No. ARC (Audio Return Channel) only supports compressed audio like Dolby Digital 5.1. It cannot carry the full Atmos bitstream. eARC is required to transmit Atmos without compression. If your TV only has ARC, you won’t get true Atmos-even if your receiver supports it. Upgrade your TV or connect your streaming device directly to the AVR.
Why does my AVR say "Dolby Digital" instead of "Atmos"?
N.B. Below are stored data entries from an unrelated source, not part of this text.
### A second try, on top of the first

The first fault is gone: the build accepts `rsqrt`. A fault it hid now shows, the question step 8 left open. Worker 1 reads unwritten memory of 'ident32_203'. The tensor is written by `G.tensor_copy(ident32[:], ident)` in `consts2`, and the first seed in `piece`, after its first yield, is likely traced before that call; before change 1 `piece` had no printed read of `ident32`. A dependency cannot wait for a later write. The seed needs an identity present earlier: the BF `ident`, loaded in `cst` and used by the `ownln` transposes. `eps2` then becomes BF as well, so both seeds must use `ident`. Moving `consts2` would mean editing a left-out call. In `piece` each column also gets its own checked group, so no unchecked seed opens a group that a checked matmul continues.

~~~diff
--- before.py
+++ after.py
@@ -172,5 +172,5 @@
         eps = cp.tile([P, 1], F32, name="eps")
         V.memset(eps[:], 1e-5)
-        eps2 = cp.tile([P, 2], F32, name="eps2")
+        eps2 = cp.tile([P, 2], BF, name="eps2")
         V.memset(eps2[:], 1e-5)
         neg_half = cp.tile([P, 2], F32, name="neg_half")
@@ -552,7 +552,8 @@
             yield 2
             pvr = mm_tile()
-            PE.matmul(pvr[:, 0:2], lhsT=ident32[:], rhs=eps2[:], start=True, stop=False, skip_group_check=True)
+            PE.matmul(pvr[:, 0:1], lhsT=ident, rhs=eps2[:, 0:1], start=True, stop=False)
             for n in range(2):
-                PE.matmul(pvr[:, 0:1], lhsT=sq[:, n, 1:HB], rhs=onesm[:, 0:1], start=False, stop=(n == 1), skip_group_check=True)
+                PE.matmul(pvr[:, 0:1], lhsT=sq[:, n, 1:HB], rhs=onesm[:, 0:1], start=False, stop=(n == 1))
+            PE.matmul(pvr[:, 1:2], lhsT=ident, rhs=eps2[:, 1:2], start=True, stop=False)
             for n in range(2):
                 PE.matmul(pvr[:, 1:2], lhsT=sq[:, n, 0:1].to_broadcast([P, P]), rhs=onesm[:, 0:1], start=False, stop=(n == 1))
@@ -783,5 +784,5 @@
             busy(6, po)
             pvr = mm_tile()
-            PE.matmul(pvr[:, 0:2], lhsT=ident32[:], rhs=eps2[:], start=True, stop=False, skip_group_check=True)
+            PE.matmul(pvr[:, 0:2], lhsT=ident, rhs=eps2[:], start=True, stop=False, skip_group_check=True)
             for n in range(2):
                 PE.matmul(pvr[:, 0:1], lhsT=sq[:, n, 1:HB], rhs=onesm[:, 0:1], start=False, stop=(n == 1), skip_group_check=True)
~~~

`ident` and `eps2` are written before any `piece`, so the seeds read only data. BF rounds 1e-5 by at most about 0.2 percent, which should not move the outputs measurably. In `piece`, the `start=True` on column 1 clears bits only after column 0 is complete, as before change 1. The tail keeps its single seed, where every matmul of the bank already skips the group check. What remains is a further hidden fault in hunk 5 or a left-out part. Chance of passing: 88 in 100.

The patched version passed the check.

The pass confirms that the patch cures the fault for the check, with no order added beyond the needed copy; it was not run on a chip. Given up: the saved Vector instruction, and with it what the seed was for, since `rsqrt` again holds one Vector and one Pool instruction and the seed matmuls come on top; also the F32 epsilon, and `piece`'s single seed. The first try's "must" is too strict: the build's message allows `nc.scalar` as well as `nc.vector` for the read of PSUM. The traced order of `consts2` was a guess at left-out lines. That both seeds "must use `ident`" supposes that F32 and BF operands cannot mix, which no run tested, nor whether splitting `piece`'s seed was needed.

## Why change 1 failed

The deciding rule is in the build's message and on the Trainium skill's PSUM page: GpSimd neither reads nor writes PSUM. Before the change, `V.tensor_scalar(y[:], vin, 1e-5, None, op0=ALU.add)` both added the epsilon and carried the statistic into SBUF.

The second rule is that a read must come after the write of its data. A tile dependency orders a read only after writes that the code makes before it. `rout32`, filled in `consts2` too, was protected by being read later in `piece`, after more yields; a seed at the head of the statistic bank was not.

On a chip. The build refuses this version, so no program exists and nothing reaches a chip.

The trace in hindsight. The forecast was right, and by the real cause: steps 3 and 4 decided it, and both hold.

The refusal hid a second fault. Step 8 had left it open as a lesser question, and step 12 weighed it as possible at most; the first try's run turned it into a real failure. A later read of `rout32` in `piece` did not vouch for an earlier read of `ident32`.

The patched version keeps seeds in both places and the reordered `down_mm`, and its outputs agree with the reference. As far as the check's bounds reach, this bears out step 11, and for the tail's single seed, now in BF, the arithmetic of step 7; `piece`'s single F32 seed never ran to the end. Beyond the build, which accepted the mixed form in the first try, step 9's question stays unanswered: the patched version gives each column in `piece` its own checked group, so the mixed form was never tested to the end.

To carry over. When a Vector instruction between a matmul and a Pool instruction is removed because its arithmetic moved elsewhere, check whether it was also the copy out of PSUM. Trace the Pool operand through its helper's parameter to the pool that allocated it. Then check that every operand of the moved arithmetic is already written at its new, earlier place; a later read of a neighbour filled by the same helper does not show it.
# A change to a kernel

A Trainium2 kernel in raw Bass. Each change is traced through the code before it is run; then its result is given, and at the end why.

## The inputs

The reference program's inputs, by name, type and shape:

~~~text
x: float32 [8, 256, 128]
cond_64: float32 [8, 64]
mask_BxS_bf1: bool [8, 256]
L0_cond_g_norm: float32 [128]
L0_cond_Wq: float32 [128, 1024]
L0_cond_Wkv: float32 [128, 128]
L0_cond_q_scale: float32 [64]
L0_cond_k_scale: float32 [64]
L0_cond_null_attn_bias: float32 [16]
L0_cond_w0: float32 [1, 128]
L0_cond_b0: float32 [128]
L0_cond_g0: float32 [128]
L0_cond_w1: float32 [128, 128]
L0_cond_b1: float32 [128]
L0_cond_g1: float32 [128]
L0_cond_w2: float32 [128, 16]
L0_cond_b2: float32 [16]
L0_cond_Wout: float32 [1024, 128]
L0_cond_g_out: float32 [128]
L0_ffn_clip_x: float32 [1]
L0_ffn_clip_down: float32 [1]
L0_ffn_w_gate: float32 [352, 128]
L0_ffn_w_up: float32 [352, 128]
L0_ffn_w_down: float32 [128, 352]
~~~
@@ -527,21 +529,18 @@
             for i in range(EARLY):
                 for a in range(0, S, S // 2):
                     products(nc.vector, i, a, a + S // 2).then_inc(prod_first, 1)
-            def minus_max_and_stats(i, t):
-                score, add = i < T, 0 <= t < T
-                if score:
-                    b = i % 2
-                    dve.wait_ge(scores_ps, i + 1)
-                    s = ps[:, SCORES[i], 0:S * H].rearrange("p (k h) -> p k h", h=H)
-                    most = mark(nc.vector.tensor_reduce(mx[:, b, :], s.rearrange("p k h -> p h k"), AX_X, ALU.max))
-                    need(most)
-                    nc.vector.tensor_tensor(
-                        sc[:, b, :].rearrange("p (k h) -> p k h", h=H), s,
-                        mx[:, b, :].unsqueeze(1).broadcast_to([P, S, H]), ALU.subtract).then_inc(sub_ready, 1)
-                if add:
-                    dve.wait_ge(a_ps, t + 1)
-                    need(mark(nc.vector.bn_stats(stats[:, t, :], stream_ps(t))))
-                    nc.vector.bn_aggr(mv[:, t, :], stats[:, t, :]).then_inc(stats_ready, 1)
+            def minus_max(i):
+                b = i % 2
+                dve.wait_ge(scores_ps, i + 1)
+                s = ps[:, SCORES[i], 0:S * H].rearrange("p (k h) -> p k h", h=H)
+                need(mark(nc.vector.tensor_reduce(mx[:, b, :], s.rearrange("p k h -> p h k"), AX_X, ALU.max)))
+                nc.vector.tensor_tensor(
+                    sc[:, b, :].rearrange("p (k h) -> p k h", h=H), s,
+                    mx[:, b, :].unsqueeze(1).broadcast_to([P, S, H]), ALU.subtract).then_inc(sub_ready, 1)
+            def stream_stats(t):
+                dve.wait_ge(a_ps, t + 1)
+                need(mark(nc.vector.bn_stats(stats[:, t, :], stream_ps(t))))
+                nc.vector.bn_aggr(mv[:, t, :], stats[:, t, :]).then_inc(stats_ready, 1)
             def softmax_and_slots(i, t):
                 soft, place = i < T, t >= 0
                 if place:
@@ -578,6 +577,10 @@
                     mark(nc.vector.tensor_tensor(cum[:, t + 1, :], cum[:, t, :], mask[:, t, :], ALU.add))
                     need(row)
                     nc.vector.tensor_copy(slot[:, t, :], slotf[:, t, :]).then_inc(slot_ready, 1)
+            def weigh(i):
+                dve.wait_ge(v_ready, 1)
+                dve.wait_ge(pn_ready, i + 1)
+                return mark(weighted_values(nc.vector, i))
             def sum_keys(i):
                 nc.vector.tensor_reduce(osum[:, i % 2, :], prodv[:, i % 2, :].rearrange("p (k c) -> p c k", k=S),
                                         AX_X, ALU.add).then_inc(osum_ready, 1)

This usually means your streaming device is sending PCM or your TV is converting the signal. Check your device’s audio output settings and ensure it’s set to "Bitstream" with Atmos enabled. Also confirm your receiver is set to passthrough mode-not processing or upmixing. If you’re playing a non-Atmos title, it’s normal. Stick to Atmos-certified content like "Dune," "Soul," or "The Midnight Sky" to test.
Do I need a 4K TV to use Atmos passthrough?
No. Atmos is an audio format, not video. You can use it with a 1080p TV as long as your AVR and streaming device support Atmos and your HDMI connections are properly configured. The video resolution doesn’t affect audio passthrough-only the HDMI version and settings do.
Can I use an optical cable instead of HDMI for Atmos?
No. Optical cables (TOSLINK) can only carry stereo or compressed 5.1 audio. They cannot transmit Dolby Atmos or DTS:X. HDMI is required for object-based audio. If your receiver only has optical input, you’ll need to upgrade to a model with HDMI inputs.
Is Atmos worth it if I only have two rear speakers?
Yes. Even with a 5.1 setup, Atmos adds height channels through upward-firing speakers or virtual processing. The key is getting the Atmos signal through correctly. A 5.1.2 system (two height speakers) will still create a convincing overhead effect. You don’t need 11 speakers to feel the difference-just a clean signal path.
If you’ve followed these steps and still don’t hear Atmos, try swapping HDMI cables. A faulty cable is the most common hidden culprit. Then reboot everything: streaming device, AVR, and TV. Audio handshake issues are common after firmware updates. Once it’s working, you’ll never go back.